What is expected: Using the records beneath, say how many lines contain the word "slices", without comment.

Stored entries:
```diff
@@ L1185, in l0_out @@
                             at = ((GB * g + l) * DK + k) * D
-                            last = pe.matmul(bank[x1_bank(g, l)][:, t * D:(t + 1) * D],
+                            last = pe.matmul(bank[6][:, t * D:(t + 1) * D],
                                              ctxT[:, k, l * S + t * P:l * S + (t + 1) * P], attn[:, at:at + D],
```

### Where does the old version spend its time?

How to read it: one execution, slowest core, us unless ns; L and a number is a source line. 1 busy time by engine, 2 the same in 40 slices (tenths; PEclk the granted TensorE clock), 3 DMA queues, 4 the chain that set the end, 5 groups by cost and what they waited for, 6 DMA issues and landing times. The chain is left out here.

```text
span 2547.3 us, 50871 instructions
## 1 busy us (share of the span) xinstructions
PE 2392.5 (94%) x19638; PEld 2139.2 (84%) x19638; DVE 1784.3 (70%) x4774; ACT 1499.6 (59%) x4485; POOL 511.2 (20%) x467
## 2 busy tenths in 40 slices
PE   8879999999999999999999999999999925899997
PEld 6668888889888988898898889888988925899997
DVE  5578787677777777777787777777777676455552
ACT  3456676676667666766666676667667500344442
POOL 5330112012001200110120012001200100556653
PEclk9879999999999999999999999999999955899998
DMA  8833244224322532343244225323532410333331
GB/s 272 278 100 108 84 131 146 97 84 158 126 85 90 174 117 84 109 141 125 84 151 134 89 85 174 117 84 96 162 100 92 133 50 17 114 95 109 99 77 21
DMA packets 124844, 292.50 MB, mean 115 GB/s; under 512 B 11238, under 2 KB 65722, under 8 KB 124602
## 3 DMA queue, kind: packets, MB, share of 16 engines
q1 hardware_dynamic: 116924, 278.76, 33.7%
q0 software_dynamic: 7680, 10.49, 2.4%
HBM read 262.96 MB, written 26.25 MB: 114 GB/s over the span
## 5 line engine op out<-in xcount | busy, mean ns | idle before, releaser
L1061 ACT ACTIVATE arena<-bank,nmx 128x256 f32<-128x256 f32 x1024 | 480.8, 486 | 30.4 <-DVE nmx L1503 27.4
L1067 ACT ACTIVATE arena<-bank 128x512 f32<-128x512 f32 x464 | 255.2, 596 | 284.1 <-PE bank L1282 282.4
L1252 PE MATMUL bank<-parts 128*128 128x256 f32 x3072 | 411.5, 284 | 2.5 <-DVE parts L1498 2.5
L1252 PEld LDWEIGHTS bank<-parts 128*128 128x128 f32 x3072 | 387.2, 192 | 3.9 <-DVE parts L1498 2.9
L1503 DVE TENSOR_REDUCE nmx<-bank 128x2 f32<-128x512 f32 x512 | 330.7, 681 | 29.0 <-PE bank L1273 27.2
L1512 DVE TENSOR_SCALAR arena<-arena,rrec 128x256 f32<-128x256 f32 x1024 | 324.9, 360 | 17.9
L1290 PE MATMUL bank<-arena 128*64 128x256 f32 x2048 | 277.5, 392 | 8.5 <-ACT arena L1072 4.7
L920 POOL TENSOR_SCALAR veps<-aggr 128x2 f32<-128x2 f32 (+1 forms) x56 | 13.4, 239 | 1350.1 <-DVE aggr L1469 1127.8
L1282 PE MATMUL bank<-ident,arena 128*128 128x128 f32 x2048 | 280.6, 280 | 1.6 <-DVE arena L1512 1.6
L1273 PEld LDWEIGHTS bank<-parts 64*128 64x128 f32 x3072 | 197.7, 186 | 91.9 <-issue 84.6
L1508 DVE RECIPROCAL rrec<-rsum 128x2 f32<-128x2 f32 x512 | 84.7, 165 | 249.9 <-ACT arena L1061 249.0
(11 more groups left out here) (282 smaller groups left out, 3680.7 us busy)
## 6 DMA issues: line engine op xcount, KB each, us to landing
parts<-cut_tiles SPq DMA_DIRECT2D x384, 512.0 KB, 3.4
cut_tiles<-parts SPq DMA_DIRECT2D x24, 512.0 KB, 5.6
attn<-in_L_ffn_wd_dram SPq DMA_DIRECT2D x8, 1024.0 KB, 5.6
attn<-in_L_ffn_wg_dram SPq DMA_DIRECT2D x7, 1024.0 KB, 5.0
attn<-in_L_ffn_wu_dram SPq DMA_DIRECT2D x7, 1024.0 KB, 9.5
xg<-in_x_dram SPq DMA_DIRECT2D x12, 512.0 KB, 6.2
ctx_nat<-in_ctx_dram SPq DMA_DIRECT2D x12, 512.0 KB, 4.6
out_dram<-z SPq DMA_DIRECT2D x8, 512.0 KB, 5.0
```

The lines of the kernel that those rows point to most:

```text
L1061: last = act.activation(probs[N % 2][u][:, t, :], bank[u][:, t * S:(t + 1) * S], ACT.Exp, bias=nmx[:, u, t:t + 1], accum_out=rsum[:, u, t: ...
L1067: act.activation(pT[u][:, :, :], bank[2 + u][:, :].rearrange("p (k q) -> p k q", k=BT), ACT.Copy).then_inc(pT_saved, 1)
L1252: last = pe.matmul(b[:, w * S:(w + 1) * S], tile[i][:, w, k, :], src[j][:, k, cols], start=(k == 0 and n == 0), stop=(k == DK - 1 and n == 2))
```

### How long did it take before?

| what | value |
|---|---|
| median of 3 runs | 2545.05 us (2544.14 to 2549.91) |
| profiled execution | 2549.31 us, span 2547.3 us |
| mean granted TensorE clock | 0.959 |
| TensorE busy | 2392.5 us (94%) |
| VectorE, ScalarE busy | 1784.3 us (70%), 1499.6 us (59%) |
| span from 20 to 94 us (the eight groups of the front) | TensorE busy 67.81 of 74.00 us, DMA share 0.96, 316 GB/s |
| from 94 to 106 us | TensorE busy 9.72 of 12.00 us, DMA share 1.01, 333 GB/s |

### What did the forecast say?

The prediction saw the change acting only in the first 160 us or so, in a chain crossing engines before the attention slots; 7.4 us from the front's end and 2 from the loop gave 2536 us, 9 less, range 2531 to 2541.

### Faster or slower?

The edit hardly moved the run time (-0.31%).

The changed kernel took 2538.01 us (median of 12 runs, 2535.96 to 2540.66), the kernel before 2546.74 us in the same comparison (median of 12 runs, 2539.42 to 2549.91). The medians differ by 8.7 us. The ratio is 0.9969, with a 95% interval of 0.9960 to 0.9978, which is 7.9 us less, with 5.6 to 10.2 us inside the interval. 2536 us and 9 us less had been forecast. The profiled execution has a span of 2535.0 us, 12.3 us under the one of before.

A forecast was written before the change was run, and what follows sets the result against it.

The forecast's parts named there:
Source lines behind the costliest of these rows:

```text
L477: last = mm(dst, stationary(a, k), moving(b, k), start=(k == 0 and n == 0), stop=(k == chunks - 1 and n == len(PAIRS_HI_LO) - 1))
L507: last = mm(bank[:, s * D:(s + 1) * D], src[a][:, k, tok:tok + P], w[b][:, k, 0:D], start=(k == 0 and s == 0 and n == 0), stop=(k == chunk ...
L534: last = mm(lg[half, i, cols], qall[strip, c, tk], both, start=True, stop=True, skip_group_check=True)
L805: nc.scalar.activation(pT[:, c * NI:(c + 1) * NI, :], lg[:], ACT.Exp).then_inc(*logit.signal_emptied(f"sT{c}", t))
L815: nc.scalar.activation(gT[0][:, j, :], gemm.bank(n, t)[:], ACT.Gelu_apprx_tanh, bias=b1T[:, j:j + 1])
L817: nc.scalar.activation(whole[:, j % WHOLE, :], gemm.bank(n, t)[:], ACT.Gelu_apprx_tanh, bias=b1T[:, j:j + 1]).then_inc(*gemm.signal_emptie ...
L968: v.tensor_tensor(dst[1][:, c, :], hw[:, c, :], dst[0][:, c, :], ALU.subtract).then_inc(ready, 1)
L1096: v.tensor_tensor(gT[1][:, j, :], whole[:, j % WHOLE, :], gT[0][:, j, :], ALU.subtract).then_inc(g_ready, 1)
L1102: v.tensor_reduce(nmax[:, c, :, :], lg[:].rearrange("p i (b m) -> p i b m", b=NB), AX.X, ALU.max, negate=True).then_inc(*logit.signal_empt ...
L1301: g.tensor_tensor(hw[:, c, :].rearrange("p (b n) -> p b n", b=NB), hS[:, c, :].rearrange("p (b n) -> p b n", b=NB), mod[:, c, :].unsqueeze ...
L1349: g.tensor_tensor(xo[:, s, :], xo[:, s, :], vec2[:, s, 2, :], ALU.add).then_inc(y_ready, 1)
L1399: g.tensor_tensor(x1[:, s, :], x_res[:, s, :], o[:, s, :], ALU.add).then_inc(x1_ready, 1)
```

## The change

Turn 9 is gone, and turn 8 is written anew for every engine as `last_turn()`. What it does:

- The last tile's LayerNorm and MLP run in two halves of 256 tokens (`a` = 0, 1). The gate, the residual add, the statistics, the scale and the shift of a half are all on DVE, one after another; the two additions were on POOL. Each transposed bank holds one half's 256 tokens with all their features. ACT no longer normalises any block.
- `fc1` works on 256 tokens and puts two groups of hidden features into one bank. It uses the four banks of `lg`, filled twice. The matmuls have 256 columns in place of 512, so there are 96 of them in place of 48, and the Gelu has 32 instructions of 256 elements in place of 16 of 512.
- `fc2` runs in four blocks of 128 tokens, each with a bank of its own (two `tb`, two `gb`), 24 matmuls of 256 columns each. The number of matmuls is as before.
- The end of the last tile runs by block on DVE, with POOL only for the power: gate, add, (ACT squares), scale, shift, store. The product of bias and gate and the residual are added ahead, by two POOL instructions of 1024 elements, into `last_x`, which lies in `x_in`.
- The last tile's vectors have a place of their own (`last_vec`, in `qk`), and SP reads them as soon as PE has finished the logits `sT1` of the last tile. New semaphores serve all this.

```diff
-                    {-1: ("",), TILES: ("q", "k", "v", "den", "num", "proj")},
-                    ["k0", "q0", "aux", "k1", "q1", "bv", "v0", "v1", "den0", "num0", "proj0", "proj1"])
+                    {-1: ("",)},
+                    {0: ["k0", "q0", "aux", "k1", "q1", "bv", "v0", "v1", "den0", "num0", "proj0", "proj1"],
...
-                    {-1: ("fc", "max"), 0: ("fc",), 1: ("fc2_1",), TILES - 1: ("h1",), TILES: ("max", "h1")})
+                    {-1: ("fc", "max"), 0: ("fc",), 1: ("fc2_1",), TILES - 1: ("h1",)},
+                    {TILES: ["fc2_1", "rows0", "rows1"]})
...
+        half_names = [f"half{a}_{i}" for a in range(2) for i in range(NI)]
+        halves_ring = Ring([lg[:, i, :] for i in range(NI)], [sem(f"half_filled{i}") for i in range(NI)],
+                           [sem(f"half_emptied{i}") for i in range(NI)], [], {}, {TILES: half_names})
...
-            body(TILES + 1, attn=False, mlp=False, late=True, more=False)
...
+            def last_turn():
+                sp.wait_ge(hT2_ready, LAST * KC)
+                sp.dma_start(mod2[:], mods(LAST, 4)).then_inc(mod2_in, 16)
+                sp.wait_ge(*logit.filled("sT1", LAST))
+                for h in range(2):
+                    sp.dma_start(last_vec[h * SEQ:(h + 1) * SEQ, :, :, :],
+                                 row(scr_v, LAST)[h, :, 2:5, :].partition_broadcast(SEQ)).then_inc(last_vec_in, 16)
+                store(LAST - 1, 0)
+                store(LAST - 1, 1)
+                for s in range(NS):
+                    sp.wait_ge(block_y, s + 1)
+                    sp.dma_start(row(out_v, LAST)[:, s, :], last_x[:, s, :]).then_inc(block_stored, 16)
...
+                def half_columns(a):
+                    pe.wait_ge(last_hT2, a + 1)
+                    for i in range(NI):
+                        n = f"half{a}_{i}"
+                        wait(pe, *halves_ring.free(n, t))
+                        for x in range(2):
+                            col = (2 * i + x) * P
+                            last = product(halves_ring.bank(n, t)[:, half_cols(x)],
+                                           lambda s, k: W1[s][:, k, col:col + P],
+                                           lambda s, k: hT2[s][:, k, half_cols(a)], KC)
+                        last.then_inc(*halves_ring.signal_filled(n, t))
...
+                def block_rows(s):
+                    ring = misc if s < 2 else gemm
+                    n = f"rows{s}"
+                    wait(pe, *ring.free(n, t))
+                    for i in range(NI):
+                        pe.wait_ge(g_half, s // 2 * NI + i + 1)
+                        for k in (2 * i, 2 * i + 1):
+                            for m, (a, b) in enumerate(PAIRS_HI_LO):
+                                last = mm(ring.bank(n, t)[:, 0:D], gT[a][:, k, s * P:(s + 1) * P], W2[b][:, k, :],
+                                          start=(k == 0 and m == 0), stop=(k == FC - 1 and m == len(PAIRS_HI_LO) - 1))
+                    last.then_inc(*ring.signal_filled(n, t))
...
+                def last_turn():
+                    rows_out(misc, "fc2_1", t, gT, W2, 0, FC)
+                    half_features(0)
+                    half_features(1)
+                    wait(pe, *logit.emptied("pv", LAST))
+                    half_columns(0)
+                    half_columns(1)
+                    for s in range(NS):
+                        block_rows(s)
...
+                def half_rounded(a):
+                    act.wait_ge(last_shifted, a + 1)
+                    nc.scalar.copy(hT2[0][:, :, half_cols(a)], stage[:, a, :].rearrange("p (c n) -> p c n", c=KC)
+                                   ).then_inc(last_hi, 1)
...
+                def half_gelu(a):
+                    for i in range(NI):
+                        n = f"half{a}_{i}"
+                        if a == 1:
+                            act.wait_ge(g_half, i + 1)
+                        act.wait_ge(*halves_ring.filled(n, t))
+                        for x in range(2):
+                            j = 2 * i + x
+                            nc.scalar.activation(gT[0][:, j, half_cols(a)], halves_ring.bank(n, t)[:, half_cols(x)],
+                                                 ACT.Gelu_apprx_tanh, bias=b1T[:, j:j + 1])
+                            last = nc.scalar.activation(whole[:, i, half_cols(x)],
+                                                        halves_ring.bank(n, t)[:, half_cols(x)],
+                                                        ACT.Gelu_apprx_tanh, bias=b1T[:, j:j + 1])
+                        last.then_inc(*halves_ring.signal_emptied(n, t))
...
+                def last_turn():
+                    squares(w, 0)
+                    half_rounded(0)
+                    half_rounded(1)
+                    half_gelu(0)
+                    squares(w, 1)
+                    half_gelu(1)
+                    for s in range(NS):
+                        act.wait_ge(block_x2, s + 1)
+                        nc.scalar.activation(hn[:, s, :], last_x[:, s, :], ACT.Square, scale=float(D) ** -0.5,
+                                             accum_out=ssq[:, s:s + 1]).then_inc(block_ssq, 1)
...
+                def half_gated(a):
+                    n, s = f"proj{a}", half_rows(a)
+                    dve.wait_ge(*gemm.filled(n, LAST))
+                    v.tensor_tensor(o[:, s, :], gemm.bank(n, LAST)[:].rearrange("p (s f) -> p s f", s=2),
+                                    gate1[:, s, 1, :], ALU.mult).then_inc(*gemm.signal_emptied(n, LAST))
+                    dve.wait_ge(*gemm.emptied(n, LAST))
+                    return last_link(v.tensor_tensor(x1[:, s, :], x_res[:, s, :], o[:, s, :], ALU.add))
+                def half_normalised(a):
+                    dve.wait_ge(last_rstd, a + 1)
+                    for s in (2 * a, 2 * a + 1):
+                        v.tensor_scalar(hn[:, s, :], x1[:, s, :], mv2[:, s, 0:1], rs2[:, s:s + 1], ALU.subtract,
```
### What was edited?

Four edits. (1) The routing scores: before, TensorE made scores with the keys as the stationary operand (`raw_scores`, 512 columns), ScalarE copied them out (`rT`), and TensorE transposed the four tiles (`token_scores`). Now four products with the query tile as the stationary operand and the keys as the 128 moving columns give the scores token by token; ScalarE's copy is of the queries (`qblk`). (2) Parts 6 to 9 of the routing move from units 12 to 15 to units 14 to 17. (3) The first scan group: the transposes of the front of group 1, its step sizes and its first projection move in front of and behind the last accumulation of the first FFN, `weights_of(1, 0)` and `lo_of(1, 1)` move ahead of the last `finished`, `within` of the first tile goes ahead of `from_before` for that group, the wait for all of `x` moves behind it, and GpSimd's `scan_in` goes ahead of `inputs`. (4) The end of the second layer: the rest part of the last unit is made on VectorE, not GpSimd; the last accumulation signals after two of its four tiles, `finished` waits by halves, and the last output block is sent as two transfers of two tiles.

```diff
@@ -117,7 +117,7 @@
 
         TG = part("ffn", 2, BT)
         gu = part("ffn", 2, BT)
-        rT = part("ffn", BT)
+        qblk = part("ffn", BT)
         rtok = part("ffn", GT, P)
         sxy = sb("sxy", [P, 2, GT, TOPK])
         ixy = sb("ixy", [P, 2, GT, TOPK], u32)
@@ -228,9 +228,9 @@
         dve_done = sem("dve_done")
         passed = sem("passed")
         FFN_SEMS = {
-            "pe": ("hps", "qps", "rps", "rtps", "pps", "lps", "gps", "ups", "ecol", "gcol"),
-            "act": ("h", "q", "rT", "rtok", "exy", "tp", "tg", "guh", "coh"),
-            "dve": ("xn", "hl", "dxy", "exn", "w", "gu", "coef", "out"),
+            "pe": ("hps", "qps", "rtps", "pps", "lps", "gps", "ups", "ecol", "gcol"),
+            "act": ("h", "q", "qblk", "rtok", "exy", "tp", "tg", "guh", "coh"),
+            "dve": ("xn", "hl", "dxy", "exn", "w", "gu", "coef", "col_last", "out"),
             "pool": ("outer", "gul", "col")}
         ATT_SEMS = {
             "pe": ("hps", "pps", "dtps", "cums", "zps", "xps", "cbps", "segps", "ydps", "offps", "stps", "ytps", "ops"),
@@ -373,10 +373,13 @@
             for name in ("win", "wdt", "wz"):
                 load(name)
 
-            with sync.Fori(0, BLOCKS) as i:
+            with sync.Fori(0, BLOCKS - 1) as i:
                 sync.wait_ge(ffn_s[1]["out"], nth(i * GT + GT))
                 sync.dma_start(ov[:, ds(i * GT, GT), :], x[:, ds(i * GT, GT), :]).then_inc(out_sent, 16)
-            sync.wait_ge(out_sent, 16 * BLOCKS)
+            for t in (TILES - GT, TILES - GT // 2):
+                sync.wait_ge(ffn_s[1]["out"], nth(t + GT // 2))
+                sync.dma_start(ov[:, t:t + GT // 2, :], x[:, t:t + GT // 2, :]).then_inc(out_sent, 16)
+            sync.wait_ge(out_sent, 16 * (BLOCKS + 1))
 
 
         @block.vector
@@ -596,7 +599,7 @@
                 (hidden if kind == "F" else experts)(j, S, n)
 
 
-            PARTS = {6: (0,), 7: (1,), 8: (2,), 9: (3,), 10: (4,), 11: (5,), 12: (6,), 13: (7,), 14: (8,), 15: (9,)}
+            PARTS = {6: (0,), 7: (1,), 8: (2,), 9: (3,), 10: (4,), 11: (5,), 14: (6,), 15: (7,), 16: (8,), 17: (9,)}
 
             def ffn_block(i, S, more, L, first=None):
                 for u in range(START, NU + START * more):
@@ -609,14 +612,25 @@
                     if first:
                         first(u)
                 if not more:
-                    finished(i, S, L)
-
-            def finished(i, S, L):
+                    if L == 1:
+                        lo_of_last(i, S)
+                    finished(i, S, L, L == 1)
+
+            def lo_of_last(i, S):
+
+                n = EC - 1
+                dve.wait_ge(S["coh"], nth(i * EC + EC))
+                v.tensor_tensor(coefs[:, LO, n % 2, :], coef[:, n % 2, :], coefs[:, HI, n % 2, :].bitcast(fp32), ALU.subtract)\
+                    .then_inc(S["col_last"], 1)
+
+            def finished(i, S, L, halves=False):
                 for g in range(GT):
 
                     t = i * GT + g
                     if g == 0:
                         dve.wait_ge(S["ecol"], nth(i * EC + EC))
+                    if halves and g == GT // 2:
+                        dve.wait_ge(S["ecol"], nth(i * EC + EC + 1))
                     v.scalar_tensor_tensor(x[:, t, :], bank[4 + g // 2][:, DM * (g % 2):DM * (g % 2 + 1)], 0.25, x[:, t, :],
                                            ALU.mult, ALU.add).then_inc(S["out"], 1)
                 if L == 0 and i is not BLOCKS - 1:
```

Answer box: 2